春雨依旧如以往一样,连绵、朦胧。路旁的树被雨洗后更绿了,花坛里的黄泥混着被风吹落的花的香,湿润着,也长出了一派绿色。
路过这些树的时候,我着急往前走,思绪却不急不慢、随着微风去了爷爷家。
爷爷家门前的柚子树应该也满满绿意了。柚子树下的田地旁,几棵野生的李子树,结的是甜甜的果,上一次品尝已经是好几年前了。还有可以望见远山的晒谷场,那谷场旁也应该长满黄色的野花了吧。清明雨后,谷场一定积了水,拿着锄头去菜地的人会在这里留下影子的。后山的竹林呢?也是一片绿意盎然,只是清明雨下路应该更泥泞了,但去竹山看春笋拔芽的人一定不会少。一两株路边遗弃了的茶花,喝饱了春雨后,也应该生长得更旺盛了。菜地里满满的小嫩芽在探头。
这时候,那破旧老屋的屋檐下,一定坐着一个拿着酒壶的老头。老头看着这春意盎然应该很开心。不久便穿着蓑衣戴着斗笠抑或拿着一把破旧生锈的伞,扛着锄头去菜地了。
老头便是我爷爷。
爷爷腰间总是别着一个酒壶,也许是奶奶去世的早,我们都搬出去住后,爷爷没有个话家常的人了,酒成了他唯一的朋友。老屋是三面环绕竹林的,旁边有一户人家,是一个太祖公的房子,已经去世很久了,一直空着。小时候我经常做噩梦,而爷爷的老屋总是我噩梦中的原地,我怎么也逃不出这里,梦中的老屋总是荒凉的,竹林环绕更添了一片深意。所以我总是想象,爷爷在这老屋里一个人和黄色的老灯生活着会是怎样的凄凉。
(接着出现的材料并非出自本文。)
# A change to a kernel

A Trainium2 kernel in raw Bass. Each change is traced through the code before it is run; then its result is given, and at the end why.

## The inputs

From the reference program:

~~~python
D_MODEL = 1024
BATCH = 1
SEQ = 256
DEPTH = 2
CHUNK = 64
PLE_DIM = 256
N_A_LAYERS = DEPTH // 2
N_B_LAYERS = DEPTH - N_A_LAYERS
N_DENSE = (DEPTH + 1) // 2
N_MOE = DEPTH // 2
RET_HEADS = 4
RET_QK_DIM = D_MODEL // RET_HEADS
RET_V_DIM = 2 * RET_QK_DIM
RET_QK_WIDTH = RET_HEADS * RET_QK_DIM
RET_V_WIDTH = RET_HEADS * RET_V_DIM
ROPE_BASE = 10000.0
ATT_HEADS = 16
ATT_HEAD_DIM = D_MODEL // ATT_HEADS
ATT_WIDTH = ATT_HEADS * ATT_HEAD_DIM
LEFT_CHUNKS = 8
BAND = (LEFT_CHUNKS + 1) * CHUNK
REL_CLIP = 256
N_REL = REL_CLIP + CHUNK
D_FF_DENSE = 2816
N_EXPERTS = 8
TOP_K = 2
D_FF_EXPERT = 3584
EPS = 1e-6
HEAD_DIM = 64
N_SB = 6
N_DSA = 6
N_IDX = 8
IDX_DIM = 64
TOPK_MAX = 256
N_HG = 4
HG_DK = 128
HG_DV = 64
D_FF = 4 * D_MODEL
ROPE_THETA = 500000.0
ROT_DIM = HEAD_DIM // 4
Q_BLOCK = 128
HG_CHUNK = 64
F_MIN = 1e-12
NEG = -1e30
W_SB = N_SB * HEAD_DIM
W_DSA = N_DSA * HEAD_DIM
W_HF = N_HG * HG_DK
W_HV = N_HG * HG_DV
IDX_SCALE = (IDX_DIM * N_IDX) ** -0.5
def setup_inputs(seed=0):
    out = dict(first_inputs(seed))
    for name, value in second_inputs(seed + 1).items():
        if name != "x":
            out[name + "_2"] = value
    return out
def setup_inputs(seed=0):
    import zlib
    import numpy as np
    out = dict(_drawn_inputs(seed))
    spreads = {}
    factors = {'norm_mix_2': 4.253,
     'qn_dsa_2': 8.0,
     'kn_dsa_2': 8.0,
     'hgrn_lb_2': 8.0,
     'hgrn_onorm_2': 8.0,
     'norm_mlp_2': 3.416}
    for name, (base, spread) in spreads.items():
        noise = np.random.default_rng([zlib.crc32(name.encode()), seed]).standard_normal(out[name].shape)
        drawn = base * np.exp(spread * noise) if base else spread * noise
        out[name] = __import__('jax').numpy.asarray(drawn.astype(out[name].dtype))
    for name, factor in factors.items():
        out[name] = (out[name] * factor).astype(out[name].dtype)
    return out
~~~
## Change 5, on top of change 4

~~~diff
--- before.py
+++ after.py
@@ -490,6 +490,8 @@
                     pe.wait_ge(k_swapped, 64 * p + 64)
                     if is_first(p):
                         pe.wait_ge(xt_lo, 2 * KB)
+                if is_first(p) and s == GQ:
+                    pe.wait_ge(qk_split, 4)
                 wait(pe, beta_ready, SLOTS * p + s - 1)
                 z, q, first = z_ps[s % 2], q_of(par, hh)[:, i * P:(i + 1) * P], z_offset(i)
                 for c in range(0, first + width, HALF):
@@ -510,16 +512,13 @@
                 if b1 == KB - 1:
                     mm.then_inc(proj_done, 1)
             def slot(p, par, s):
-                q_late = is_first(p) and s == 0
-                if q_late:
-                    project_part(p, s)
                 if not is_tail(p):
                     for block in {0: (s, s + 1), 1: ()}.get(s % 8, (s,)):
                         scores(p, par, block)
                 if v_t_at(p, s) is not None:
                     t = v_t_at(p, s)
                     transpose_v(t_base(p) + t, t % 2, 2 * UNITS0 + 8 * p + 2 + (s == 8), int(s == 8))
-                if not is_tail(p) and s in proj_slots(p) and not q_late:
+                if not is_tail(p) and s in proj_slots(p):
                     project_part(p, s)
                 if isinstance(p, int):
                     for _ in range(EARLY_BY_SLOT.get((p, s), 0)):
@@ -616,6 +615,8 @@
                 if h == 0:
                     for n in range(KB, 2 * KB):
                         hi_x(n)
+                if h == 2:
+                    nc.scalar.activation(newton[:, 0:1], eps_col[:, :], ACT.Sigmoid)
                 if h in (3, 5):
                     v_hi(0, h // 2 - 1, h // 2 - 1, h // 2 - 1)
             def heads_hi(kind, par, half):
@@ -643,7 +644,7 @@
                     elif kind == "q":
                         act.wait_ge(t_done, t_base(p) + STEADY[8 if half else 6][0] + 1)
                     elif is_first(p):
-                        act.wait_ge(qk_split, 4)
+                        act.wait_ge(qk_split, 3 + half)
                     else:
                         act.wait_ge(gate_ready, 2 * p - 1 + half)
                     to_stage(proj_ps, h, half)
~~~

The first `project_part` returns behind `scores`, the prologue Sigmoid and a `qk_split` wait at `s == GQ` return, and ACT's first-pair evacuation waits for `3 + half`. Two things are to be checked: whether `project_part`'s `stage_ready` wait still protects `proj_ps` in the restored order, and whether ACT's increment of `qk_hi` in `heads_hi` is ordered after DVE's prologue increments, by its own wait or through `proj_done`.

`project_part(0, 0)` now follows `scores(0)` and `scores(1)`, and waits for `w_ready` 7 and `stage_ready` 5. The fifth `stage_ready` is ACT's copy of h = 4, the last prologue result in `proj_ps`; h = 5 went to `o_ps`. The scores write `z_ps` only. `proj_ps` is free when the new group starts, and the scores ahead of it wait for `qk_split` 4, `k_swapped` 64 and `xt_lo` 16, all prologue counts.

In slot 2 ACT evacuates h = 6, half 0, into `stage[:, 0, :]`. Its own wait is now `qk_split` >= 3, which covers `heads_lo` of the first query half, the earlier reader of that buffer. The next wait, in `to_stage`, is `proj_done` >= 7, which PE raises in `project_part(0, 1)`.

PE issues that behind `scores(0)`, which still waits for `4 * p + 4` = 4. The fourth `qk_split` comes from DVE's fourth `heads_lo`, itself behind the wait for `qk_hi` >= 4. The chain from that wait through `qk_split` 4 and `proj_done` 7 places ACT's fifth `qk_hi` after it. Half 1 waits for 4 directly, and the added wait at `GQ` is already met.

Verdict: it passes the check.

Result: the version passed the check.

然而也容不得我想象。每次回老家我总是不舍,也深感自己无力为爷爷创造好的环境。想想在我读初中的时候,虽然已经过了七个年头了,每次离别总是让我刻骨铭心。那一次,也是山青水涨的季节,爷爷从破旧的口袋里摸索出二十块钱,放到我手里,嘱咐我,要我好好读书。我看了看爷爷,爷爷的裤子已经很破了,口袋那里有一条深深的补痕。他笑了笑,说让我们快走,屋里的鸡还要等着回去喂,白菜地还要去垦。走后我在前路未被树枝遮挡的空隙里看着还没有回家的爷爷,心里顿时一阵悲伤,眼睛里也留着泪,想着爷爷年纪这么大了,二十块钱得卖掉他多少白菜啊?他要挑着这些菜走多久才能去集市上?
日子一天天过去了,我对爷爷的不舍也更多转变成了思念。父母却在我每日思念爷爷的日子里离了婚,我随了妈妈。逢年过节,妈妈再也没有带我去过爷爷家。曾经我也想自己偷偷一个人跑去看看爷爷,看看那比我年龄还大的柚子树结果了没有,看看那谷场旁有没有长些黄色的野花,看看竹林有没有出笋。
可是总被一堆又一堆的难题折回了。
我真的好想你,爷爷,你过得还好吗?无论如何,这次回去,我一定要去见你。不想留下遗憾,爷爷。
煮好甜酒,摘两个柚子,把我爱吃的白萝卜腌制好,你的宝贝孙女要回来了。
你的宝贝孙女要回来了。
我回来了,爷爷。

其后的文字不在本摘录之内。